Credit card debt levels aren’t actually very high. (Source: Oxford Economics)

“Every category of consumer loan is now smaller relative to disposable incomes than before the pandemic,” Oxford Economics’ Michael Pearce wrote on Thursday. “That is true even for credit card debt that, despite rising at a solid pace in recent years, remains below its Q4 2019 level as a share of incomes.”

More timely data from Bank of America confirm that credit card activity also does not reflect a financially stretched consumer.

“Two metrics to measure consumers’ ability to borrow for everyday spending are the share of current spending they are financing on credit as opposed to debit cards and the degree to which they are spending close to their credit limits,” Bank of America analysts wrote on Thursday. “On the first of these, Bank of America internal data suggests that the share of spending on credit cards, while rising since 2020, is no higher than it was in 2019. On the second, the average credit card utilization rate (credit card balances relative to credit limits) remains below 2019 levels.

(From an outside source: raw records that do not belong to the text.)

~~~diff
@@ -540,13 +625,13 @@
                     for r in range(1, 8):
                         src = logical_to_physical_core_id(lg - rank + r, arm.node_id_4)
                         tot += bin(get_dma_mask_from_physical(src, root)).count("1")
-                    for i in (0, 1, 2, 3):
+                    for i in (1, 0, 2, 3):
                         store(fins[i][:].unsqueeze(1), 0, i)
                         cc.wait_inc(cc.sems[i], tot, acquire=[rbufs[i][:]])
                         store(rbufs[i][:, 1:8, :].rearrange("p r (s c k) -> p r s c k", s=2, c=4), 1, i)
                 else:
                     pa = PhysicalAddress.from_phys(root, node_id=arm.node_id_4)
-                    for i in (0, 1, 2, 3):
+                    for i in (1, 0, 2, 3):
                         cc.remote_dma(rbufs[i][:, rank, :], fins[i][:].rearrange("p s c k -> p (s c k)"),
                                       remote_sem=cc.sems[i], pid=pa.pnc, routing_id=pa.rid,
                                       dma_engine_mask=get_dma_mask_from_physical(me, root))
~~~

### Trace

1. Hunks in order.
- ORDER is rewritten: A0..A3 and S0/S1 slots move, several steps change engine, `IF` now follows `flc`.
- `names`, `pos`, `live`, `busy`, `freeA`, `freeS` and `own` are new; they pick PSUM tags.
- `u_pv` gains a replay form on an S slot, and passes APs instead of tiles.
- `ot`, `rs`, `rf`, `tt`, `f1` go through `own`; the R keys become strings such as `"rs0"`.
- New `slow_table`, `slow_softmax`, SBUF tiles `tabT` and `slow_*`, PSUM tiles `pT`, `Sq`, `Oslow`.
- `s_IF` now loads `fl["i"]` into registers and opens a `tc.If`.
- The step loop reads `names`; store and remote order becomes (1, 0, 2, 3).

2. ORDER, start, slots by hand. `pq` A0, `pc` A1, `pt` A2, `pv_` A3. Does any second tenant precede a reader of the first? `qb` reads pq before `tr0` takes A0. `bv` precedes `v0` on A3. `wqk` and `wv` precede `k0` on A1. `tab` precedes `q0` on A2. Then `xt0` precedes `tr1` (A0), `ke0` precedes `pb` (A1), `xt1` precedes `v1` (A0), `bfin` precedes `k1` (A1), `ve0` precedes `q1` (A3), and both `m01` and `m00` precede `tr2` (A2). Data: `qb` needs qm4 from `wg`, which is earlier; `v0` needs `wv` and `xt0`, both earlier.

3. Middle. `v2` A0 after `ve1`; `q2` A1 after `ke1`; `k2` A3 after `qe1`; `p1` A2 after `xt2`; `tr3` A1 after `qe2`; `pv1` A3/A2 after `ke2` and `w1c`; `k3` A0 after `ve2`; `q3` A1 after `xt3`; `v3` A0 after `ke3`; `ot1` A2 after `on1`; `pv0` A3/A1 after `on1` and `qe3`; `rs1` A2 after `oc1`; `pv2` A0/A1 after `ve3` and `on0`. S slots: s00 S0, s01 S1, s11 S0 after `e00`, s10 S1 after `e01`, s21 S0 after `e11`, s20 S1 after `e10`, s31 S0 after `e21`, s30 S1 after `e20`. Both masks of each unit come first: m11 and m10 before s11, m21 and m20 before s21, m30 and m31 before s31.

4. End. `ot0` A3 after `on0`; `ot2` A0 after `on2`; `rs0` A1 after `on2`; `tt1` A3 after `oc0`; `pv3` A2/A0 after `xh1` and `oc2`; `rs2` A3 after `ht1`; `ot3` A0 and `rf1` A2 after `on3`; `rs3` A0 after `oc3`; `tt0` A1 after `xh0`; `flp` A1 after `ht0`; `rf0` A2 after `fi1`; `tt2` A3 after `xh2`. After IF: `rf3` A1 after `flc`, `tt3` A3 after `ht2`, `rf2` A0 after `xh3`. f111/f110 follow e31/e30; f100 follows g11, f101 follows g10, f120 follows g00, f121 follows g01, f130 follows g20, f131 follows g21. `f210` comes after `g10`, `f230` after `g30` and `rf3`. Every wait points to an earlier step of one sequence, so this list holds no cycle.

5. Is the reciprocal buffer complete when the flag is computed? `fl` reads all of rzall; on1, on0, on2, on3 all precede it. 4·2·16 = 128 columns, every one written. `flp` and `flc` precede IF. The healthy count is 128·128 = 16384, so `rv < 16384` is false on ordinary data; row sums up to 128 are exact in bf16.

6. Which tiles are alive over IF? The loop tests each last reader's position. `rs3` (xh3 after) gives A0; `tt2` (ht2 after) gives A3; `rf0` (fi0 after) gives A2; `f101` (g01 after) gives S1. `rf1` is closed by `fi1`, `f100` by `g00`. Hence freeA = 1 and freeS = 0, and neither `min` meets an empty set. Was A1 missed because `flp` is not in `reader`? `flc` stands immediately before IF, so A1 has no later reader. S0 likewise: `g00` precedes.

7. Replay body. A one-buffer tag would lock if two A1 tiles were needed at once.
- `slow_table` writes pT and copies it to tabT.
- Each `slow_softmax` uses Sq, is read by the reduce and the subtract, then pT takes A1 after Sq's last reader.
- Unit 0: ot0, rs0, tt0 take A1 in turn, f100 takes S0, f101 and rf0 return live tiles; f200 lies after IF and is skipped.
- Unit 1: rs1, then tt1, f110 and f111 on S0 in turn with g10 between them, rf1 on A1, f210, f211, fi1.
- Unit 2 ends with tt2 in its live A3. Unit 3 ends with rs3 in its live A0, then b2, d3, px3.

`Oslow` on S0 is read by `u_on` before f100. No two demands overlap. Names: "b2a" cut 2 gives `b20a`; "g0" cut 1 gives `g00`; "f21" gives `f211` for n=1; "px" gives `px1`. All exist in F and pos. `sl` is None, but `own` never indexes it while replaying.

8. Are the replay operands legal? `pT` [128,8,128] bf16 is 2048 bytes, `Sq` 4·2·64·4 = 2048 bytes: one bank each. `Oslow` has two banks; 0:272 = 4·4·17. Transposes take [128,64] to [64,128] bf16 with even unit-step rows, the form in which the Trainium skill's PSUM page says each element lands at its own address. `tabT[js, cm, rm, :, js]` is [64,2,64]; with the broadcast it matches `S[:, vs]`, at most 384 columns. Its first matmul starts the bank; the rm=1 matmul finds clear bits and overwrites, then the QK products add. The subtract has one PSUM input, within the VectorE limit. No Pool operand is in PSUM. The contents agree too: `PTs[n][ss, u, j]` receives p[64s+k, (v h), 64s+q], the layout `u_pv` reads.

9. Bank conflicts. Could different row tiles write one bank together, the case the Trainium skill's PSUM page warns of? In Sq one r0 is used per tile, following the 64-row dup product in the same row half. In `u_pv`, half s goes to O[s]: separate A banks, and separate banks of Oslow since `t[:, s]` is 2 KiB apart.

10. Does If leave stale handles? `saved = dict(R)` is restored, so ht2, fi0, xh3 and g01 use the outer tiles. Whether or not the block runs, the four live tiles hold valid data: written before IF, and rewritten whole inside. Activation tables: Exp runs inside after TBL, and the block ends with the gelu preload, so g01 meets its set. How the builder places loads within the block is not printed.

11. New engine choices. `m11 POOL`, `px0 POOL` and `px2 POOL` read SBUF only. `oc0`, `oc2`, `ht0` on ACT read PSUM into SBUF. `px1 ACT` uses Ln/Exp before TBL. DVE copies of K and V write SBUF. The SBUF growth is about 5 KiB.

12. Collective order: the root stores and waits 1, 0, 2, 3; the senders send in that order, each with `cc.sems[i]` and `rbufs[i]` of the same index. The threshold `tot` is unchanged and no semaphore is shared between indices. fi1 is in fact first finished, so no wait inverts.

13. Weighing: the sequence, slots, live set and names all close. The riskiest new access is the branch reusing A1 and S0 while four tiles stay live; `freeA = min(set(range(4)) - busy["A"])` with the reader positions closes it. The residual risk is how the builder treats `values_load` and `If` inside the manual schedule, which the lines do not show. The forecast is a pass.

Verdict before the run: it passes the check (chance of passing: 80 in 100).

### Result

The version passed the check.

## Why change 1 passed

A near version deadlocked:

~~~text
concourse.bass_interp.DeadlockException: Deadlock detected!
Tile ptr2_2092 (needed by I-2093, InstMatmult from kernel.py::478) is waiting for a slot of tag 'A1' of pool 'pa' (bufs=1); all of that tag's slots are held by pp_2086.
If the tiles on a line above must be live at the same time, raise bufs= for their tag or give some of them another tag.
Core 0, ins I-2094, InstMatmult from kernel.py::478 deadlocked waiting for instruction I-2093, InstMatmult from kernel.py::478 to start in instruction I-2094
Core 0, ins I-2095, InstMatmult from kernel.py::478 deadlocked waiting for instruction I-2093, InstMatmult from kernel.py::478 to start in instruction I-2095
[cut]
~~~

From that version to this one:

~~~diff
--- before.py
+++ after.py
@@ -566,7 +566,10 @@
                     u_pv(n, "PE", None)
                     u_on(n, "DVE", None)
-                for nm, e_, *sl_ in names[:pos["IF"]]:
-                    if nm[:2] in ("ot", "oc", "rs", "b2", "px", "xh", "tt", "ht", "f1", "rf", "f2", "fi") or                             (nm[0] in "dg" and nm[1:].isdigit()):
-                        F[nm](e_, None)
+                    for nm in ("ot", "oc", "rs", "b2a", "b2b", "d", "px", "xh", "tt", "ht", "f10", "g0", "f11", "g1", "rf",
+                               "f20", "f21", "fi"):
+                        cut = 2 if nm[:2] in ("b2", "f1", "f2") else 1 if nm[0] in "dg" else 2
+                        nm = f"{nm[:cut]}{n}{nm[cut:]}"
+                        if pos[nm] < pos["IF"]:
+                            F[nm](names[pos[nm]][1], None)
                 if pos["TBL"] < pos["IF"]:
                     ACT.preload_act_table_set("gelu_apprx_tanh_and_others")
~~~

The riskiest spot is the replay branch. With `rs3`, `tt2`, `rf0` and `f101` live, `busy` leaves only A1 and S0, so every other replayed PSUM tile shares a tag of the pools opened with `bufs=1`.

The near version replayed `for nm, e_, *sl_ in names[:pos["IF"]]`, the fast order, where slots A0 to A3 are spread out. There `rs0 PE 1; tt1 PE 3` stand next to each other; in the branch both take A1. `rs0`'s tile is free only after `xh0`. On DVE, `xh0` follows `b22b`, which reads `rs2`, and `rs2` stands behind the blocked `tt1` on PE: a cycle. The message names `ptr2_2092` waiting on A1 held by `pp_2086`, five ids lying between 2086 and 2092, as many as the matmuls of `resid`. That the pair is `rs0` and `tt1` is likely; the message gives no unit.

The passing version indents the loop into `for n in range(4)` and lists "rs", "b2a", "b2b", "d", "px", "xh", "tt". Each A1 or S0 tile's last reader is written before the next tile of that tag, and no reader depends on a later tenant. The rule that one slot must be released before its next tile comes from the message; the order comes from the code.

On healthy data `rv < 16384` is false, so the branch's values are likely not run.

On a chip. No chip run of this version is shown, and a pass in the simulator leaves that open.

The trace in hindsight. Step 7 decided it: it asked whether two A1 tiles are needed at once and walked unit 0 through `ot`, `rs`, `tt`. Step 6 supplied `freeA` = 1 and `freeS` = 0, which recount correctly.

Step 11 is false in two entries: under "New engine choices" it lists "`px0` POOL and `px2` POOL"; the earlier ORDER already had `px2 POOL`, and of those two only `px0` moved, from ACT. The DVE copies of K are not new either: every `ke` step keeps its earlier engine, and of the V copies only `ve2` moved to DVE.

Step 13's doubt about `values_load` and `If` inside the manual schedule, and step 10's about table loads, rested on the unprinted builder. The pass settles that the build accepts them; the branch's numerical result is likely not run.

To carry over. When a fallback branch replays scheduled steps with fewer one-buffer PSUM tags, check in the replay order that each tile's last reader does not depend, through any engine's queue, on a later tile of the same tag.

Bank of America clients aren’t maxing out their credit cards. (Source: Bank of America)

The Big Picture

Metrics like debt delinquencies suggest things are relatively worse than they were during the hottest periods of the current economic expansion. It’s a normalization that’s to be expected in the Fed’s efforts to bring down inflation.

But the absolute levels of most metrics suggest the economy continue to be generally good — further confirming we are experiencing a bullish “Goldilocks” soft landing scenario where inflation cools to manageable levels without the economy having to sink into recession.